火の魔力を持つ人間はリーダーシップがあると言われている。王家の長男、火魔力、堂々とした雰囲気。レオンはまさに"エリート継承者"であった。
水晶玉をあれこれ点検していたヒューゴが、よし、とティファニーの方を振り返る。
「さあ、準備ができたよ。まずは型の測定からだね」
テーブルの上にはビロードの布、中央には水晶玉とそれを支える脚、そしてそれらを取り囲むように鏡が配置されている。
「魔力の使い方は知っている? 」
「ええと……、空気中の魔素を取り込んで……」
「そう。空気中には火、風、水、土の細かい粒子、つまり魔素が含まれている。ここまではいい? 」
こくんと頷く。
「僕たちは呼吸をすることで、常にその魔素を取り込みながら生活している。その魔素を意識的に体内を循環させることで、空気中の魔素と共鳴させて魔力を発動させるんだ」
「意識的に体内を循環させる……」
「うん。なんて言ったらいいのかなあ」
ヒューゴがすんと息を吸う。真似してすんと息を吸うと、風に乗ってふわりとユリの花の香りがした。

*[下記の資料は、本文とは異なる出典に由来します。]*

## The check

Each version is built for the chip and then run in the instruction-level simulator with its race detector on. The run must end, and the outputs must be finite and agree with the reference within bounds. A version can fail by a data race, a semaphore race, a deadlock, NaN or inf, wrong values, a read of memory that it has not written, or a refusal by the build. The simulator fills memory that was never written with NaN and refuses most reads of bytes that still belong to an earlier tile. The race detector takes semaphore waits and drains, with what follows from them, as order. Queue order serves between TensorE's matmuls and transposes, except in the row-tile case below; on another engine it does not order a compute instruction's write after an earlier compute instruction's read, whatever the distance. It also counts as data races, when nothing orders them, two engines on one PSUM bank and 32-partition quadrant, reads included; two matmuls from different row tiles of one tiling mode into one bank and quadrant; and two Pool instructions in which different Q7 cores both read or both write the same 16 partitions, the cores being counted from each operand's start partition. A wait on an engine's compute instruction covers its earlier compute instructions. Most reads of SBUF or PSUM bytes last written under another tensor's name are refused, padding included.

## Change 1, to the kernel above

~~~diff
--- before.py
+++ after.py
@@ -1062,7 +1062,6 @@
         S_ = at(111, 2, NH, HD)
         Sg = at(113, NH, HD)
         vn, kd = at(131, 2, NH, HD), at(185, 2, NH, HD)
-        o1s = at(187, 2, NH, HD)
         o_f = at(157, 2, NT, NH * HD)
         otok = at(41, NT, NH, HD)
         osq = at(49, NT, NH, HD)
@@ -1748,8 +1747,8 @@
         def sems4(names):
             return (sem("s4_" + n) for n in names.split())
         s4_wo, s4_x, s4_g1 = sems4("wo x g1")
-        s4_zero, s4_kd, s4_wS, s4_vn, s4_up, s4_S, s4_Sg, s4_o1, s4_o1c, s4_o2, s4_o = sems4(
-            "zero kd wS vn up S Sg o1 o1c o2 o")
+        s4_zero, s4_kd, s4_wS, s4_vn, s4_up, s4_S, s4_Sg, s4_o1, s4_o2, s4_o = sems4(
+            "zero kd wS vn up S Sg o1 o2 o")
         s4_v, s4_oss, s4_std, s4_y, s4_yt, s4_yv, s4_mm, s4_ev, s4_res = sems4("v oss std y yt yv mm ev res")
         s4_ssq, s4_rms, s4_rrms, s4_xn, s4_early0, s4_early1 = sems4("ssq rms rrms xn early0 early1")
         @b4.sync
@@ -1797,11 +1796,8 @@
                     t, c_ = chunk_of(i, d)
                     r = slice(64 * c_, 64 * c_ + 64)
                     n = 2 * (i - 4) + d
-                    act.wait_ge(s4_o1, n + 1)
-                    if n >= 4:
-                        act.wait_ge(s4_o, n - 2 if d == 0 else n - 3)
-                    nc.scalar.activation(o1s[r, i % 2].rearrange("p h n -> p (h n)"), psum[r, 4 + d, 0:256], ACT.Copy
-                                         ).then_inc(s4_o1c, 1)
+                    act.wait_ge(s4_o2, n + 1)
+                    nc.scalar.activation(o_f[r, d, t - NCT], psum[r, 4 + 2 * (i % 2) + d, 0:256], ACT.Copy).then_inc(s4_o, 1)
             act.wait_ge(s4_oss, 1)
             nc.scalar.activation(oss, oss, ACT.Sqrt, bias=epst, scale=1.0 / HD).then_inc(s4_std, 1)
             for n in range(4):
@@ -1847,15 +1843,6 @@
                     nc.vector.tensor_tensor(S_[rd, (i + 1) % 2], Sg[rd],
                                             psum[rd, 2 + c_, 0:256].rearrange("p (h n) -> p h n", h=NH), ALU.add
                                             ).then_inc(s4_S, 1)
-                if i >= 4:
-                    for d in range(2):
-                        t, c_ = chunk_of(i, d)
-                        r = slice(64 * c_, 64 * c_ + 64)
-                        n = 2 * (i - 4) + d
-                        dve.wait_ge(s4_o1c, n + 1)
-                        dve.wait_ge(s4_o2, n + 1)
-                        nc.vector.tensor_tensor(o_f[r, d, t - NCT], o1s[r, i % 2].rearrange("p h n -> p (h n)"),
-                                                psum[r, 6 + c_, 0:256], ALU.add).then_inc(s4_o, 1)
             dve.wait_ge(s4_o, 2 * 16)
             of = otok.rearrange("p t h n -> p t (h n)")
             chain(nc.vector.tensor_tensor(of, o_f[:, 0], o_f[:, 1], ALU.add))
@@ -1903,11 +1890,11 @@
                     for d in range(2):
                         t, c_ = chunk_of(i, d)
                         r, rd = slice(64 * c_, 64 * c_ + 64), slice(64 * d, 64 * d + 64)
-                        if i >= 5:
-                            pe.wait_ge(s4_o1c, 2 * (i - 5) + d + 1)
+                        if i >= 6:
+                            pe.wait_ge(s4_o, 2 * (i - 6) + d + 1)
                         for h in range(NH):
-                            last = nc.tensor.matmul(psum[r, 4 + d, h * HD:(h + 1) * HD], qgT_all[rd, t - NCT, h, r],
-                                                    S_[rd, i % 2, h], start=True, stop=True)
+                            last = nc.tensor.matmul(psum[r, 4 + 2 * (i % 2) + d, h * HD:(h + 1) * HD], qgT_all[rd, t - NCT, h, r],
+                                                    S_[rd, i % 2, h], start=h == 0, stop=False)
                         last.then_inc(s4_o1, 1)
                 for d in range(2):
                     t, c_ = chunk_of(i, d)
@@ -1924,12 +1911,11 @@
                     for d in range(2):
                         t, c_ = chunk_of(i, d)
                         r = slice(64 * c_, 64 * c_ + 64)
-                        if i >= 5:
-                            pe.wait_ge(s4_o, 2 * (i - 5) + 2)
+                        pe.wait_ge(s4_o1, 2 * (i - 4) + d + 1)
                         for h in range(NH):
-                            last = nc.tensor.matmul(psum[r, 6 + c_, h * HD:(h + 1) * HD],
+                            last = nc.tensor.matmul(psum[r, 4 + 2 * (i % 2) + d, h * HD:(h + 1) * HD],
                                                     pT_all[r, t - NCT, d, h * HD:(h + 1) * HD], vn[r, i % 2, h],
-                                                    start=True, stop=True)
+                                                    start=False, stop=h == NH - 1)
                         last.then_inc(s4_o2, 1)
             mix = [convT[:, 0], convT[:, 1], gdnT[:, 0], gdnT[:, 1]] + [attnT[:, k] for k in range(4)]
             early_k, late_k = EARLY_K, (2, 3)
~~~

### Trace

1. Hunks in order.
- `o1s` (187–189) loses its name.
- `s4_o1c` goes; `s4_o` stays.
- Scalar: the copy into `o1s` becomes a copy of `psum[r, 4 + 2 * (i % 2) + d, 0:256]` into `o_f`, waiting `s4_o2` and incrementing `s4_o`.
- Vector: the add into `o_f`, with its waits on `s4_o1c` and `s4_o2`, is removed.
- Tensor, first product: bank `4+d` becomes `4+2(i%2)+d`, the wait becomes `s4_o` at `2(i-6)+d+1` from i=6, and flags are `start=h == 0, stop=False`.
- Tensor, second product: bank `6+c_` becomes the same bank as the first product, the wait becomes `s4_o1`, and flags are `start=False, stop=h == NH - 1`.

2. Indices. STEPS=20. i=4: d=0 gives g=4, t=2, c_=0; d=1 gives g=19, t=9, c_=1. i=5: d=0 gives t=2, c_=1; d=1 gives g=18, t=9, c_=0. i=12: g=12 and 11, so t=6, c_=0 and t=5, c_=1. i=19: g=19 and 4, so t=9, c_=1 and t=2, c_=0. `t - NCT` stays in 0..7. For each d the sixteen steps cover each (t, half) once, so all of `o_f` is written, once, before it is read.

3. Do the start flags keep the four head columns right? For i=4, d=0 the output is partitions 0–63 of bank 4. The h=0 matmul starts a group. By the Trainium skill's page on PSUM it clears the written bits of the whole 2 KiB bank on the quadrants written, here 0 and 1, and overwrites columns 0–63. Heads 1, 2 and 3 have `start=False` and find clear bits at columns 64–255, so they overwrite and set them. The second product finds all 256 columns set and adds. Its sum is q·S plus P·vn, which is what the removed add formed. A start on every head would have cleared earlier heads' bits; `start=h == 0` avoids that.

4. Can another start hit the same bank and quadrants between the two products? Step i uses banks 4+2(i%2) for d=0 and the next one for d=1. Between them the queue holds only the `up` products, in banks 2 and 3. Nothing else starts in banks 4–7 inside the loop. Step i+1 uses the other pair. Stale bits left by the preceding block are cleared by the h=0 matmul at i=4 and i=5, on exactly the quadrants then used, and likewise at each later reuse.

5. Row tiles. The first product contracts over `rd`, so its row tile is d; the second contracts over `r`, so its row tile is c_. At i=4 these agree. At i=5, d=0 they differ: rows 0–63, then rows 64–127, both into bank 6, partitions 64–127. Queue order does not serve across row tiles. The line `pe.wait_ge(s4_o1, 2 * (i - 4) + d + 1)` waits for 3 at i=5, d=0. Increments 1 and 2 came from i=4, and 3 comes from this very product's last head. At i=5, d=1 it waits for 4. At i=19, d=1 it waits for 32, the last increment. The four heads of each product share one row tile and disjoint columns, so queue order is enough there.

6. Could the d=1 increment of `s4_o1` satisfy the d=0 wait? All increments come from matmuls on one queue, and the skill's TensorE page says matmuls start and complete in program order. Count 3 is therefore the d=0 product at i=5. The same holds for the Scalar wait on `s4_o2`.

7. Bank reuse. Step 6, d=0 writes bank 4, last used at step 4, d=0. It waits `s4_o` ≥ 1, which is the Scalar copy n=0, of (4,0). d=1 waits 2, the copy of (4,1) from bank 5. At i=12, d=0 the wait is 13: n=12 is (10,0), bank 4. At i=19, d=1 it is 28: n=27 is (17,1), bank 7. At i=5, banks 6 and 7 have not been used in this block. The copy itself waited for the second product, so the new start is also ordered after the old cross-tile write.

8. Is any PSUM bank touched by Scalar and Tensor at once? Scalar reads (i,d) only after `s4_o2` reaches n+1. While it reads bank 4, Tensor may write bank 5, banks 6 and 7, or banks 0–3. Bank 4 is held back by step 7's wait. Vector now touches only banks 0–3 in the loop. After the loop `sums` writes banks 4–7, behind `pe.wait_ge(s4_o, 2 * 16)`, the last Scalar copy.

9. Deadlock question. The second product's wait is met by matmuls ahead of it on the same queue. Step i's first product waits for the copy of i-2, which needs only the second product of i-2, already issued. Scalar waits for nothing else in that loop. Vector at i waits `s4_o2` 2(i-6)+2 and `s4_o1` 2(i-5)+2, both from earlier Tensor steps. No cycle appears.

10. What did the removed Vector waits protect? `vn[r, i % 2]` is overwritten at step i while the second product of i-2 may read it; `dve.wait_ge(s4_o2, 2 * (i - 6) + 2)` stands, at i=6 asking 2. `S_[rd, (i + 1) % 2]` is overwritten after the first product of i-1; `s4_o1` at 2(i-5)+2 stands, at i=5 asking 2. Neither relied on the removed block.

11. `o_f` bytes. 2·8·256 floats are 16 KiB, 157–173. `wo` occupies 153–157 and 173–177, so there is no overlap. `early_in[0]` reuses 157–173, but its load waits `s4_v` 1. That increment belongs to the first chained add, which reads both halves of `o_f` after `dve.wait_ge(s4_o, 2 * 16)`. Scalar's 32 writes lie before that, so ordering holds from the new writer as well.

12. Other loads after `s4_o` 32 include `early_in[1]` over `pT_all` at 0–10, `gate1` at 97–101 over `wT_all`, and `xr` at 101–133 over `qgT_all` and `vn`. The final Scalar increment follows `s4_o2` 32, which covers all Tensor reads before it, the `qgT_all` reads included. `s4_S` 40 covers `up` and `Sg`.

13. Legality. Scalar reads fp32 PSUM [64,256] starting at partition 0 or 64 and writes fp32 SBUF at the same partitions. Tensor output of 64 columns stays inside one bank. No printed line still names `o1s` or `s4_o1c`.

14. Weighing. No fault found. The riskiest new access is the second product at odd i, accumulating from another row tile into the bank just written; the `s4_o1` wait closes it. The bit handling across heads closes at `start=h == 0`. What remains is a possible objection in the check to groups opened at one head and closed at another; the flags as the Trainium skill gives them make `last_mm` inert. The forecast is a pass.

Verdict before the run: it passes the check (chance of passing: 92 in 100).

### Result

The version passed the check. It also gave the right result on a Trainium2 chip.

「深呼吸をすると、体の中に空気が行き渡るのが分かるよね? 」
「はい」
「そのイメージで、呼吸で取り込んだ空気の中から魔素だけを意識するんだ。一旦魔素を意識することが出来れば、体の隅々まで魔素が流れていることがはっきり意識できる」
「……魔素を意識するには、どうすればいいんですの? 」
「まずは深呼吸からだ。呼吸に注意深く意識を向けると、魔素が含まれているのが分かる。火の魔素だったら少し温かかったり、水魔素だったら少し冷たかったり。そんな感じで、空気の中に異質なものが混じっているのが微かに分かるんだ」
ちょうど風の中に百合の香りが混ざっているような感じだろうか。分かるような、分からないような、とりあえず頷いておく。
「魔素を意識できれば、魔素が体内を巡っていることが感覚として分かるようになる。冷たい飲み物を飲むと、冷えた液体が体の中を流れていくのが分かるだろう? それと同じだ。そして体中を巡ってきた魔素を、手のひらから出すイメージで指先に力を込めるんだ」
ヒューゴはそう言うと、手のひらを真っ直ぐ前に向けた。
「口から入って胸、腹、脚、つま先を回って手の指まで循環してきた魔素を、すべて手のひらに集結させる。そうすることで、体内の魔素と空気中の魔素が共鳴して、魔力が発動する。これが大体の仕組みだ」
「……ちょっとまだ理解が」
「うん、それでいい。頭で理解するよりも、やってみて感覚を掴む方が早い」
おいで、と手招きをされて、ティファニーは水晶玉の前まで進み出た。
「これは君の魔力の型を判定する装置だ。魔力の操作に慣れていないと、極小さな発動にしかならないことが多い。それを、この水晶玉に手のひらを当てて発動させて変化を大きくすることで、判断しやすくするんだよ」
手を水晶玉に当てて、と言われ、そろりと手のひらを透明な球体に沿わせる。じっとりと汗ばむ季節になって来たにも関わらず、水晶玉はひやりとしていた。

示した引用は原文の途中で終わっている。